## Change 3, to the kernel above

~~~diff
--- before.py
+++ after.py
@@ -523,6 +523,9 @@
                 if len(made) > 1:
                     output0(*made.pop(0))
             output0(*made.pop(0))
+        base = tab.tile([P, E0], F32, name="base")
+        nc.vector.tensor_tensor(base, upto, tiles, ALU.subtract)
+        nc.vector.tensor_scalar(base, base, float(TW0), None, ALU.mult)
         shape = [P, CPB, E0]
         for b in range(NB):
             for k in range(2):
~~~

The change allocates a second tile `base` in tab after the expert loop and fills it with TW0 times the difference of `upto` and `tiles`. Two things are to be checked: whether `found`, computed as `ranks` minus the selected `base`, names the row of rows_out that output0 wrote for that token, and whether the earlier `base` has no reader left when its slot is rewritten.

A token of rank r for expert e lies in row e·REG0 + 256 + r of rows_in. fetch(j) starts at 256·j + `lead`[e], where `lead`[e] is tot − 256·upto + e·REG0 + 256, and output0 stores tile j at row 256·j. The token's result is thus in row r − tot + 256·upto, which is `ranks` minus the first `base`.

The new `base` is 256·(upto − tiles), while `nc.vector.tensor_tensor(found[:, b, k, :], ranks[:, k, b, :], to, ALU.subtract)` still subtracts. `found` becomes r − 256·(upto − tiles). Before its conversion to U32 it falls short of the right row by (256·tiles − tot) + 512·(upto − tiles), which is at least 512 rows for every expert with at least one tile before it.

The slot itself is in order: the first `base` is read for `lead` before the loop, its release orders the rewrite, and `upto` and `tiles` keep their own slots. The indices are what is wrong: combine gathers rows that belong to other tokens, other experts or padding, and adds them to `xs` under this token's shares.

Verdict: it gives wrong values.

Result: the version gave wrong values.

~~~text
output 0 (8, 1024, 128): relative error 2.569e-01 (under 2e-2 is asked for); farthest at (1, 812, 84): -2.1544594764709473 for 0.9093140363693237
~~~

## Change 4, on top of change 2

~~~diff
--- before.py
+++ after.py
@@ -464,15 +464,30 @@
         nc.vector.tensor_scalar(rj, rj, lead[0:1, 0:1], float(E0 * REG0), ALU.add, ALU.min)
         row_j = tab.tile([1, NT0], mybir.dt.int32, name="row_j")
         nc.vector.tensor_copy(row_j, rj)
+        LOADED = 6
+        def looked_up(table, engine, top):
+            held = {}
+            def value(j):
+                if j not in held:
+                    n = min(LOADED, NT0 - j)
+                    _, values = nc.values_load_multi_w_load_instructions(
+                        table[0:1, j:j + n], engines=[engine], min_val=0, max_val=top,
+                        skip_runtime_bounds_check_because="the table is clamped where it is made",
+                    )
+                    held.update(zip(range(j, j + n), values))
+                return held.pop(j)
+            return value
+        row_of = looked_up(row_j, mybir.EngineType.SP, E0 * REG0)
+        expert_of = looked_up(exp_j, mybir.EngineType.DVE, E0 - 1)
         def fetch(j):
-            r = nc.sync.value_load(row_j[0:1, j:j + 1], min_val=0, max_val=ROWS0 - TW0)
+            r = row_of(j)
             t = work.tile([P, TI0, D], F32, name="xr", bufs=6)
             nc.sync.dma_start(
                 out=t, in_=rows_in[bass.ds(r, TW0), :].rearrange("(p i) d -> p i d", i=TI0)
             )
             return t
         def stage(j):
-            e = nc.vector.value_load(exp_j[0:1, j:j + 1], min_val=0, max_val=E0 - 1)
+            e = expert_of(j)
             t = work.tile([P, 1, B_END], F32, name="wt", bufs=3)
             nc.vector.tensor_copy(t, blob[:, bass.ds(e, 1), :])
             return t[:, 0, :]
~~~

▬▬▬▬▬▬

- **What is required**
Copy the lines above that hold the word "made".

- **Exercise solution**
                 if len(made) > 1:
                     output0(*made.pop(0))
             output0(*made.pop(0))
+                        skip_runtime_bounds_check_because="the table is clamped where it is made",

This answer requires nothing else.